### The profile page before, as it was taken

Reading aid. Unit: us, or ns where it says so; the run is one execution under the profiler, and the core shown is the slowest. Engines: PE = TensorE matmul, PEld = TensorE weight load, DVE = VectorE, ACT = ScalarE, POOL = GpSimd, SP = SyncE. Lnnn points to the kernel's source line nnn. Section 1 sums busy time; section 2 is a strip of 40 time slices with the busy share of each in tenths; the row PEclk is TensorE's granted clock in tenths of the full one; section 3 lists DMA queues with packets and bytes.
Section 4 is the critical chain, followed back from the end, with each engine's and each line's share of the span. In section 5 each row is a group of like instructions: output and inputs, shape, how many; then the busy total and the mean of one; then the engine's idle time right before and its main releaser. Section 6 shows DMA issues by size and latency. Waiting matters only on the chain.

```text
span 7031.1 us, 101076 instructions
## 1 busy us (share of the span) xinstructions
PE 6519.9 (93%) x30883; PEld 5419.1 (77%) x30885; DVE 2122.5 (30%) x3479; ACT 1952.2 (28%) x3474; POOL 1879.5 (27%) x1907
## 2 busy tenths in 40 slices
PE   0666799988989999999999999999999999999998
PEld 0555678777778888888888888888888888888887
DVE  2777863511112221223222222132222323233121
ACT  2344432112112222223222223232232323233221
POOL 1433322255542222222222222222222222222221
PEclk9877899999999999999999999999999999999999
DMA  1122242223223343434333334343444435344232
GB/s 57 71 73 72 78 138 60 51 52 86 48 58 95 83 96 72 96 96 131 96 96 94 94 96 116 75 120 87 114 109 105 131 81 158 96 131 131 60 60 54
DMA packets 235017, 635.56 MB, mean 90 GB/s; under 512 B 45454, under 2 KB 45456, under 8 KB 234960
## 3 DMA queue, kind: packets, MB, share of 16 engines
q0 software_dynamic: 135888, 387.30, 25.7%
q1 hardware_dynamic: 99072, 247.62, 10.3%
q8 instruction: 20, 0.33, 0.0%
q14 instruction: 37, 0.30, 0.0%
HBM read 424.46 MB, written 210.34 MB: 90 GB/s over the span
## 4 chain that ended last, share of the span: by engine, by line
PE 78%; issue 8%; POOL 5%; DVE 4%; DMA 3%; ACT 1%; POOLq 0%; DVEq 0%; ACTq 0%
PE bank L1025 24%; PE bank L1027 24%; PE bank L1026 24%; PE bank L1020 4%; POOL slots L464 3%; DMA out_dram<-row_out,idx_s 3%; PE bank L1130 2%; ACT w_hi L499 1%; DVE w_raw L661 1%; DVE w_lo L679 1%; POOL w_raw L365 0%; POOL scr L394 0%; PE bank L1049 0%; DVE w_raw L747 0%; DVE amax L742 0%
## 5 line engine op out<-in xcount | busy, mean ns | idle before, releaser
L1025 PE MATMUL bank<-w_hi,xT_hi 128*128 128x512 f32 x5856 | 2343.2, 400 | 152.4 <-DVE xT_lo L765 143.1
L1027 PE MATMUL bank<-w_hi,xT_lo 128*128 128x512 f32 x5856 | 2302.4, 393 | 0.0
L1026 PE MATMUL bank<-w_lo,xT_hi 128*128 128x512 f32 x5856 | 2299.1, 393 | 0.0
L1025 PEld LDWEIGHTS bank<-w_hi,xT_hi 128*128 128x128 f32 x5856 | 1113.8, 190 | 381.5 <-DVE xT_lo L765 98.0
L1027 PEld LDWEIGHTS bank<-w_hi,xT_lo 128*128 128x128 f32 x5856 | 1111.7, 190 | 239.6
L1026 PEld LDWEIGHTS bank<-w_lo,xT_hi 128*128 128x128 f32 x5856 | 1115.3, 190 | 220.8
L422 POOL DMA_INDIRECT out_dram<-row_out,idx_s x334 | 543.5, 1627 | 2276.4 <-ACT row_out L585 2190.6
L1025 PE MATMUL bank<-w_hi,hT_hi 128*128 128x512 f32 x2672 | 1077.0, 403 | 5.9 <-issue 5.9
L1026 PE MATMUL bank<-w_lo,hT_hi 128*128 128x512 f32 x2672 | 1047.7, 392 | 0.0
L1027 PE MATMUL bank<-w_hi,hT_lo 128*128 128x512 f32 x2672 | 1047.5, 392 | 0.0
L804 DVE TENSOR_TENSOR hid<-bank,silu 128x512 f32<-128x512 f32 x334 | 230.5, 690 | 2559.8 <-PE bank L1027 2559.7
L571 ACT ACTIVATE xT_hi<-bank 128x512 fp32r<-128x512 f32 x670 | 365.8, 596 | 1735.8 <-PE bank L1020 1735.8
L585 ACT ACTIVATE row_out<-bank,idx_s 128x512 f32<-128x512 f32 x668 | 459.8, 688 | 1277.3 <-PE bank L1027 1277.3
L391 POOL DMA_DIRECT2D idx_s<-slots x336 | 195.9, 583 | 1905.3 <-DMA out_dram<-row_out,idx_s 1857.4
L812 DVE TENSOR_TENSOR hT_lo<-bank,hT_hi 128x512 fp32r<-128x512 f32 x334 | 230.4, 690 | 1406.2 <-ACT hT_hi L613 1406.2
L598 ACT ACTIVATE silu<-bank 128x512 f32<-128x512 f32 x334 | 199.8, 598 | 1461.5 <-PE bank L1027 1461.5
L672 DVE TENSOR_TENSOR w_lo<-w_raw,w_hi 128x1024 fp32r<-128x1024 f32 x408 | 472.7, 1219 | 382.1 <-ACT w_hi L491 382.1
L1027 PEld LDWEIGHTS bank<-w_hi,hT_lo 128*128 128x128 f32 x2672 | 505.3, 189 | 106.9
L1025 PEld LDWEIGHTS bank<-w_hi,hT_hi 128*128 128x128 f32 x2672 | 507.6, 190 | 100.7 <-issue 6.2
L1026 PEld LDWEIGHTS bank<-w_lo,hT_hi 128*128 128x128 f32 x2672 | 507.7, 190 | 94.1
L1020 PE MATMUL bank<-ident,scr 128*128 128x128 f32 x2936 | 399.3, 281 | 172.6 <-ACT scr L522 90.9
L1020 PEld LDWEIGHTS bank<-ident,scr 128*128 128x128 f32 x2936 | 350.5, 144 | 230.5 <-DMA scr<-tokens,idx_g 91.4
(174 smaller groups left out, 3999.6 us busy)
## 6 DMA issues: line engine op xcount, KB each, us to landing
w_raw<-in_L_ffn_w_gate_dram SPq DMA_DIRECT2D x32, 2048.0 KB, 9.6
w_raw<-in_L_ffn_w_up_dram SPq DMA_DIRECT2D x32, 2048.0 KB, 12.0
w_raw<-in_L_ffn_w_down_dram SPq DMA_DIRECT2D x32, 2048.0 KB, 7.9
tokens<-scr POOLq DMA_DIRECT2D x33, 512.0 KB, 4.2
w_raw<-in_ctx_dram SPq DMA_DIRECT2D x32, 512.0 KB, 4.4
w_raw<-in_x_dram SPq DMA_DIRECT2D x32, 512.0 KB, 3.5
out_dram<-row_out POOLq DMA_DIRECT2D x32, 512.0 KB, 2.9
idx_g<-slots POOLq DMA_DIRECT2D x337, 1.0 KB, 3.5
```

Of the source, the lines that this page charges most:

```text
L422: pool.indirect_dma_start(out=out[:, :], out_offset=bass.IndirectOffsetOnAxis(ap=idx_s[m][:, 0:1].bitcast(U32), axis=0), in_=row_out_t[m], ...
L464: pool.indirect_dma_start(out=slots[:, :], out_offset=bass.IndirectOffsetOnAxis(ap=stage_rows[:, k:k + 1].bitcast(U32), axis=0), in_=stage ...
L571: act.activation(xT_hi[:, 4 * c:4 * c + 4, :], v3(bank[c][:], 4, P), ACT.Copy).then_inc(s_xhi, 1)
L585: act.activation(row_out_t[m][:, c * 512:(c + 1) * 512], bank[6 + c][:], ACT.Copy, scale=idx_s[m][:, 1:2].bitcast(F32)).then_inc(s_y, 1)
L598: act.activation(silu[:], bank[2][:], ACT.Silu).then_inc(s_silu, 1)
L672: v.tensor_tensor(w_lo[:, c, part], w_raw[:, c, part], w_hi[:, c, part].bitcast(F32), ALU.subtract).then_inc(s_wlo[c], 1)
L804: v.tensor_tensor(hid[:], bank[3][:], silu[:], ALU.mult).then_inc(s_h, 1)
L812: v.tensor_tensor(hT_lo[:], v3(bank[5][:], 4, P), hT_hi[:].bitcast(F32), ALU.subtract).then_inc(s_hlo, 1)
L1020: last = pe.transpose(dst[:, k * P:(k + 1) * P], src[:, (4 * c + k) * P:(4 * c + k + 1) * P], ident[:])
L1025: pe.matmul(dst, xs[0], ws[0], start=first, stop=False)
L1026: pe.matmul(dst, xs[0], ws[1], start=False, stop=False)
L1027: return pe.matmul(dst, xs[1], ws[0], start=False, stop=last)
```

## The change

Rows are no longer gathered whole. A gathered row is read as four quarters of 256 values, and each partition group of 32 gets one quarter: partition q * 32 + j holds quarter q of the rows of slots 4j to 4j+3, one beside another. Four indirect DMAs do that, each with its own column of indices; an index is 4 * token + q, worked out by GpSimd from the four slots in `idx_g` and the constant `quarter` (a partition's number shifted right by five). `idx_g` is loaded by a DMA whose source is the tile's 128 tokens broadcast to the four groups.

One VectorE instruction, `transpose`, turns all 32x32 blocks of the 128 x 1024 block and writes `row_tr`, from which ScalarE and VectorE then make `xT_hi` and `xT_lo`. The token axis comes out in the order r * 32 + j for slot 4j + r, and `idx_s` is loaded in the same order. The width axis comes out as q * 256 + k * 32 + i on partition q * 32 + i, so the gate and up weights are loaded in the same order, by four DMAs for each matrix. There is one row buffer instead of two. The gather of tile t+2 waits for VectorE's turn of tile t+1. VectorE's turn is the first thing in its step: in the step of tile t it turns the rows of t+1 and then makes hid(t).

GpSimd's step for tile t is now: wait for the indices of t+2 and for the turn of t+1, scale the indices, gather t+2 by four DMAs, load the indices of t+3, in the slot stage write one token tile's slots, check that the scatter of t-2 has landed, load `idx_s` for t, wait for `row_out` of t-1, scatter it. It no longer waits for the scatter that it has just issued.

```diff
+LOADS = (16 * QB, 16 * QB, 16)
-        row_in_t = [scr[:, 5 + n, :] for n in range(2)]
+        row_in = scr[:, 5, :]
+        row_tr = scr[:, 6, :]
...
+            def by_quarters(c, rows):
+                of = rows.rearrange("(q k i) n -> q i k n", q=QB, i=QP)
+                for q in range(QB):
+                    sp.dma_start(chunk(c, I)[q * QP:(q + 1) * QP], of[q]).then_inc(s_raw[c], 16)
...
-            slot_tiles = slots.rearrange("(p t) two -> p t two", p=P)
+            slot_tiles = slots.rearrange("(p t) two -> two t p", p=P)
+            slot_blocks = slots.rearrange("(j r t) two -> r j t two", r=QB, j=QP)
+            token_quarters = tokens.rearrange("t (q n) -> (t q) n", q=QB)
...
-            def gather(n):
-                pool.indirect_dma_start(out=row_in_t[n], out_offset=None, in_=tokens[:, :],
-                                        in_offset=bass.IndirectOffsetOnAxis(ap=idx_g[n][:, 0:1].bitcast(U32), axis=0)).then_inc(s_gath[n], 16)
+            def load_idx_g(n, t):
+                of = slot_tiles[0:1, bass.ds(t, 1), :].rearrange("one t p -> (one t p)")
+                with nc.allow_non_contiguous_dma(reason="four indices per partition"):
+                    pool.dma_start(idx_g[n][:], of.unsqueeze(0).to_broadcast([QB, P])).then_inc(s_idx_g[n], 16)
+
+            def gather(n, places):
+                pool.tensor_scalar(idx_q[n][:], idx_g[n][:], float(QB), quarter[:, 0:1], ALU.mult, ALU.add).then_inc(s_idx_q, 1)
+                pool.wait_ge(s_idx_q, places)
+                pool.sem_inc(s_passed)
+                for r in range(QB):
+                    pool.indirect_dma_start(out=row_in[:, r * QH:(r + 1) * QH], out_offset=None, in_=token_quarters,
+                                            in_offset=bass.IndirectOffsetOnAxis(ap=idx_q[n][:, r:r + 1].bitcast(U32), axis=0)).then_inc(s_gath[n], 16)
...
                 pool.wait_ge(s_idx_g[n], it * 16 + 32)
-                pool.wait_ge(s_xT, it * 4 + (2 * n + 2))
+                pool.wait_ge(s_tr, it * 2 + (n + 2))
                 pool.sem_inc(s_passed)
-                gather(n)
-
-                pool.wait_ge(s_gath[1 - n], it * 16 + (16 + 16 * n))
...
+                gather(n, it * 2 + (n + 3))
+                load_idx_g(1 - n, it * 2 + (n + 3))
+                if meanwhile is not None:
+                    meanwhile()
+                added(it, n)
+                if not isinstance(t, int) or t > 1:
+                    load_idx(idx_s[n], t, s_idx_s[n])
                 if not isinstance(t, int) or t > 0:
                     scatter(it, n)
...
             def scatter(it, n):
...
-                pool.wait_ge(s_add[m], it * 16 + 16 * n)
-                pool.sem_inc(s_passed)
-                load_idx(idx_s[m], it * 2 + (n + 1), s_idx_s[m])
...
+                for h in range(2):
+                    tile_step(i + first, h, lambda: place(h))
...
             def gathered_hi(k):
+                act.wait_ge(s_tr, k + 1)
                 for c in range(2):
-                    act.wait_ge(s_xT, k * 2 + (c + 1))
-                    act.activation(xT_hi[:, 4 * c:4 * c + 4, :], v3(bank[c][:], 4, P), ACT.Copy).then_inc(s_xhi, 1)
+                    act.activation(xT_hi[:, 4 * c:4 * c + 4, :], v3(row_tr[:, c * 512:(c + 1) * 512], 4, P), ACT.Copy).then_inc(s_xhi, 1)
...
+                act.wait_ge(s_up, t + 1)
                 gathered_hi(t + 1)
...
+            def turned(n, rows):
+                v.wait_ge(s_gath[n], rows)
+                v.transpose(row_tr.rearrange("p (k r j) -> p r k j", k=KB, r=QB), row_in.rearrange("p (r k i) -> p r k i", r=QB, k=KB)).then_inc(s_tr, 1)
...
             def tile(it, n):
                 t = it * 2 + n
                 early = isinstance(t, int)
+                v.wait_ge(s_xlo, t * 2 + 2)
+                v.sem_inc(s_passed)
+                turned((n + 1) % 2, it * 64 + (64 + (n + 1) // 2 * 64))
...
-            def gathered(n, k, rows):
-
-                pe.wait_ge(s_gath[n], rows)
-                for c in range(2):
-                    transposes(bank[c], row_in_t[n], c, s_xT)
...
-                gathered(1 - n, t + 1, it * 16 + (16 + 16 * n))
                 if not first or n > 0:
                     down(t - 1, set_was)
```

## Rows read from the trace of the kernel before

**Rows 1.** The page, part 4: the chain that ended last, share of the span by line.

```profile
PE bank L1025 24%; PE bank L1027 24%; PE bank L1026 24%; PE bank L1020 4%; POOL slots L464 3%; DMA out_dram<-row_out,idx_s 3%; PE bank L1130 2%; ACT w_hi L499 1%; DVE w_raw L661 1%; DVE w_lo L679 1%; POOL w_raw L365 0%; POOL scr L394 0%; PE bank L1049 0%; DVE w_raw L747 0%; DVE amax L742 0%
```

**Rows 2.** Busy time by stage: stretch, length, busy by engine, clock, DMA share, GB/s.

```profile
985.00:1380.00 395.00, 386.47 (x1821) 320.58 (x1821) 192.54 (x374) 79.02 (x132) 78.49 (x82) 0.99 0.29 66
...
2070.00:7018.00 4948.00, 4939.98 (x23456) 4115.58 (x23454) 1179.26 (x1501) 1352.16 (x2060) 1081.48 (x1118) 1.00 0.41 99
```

### [WORK ITEM]
In the records above, find each line that mentions the word "right", and copy it.

### [ANSWER TO THIS TASK]
Section 4 is the critical chain, followed back from the end, with each engine's and each line's share of the span. In section 5 each row is a group of like instructions: output and inputs, shape, how many; then the busy total and the mean of one; then the engine's idle time right before and its main releaser. Section 6 shows DMA issues by size and latency. Waiting matters only on the chain.
Rows are no longer gathered whole. A gathered row is read as four quarters of 256 values, and each partition group of 32 gets one quarter: partition q * 32 + j holds quarter q of the rows of slots 4j to 4j+3, one beside another. Four indirect DMAs do that, each with its own column of indices; an index is 4 * token + q, worked out by GpSimd from the four slots in `idx_g` and the constant `quarter` (a partition's number shifted right by five). `idx_g` is loaded by a DMA whose source is the tile's 128 tokens broadcast to the four groups.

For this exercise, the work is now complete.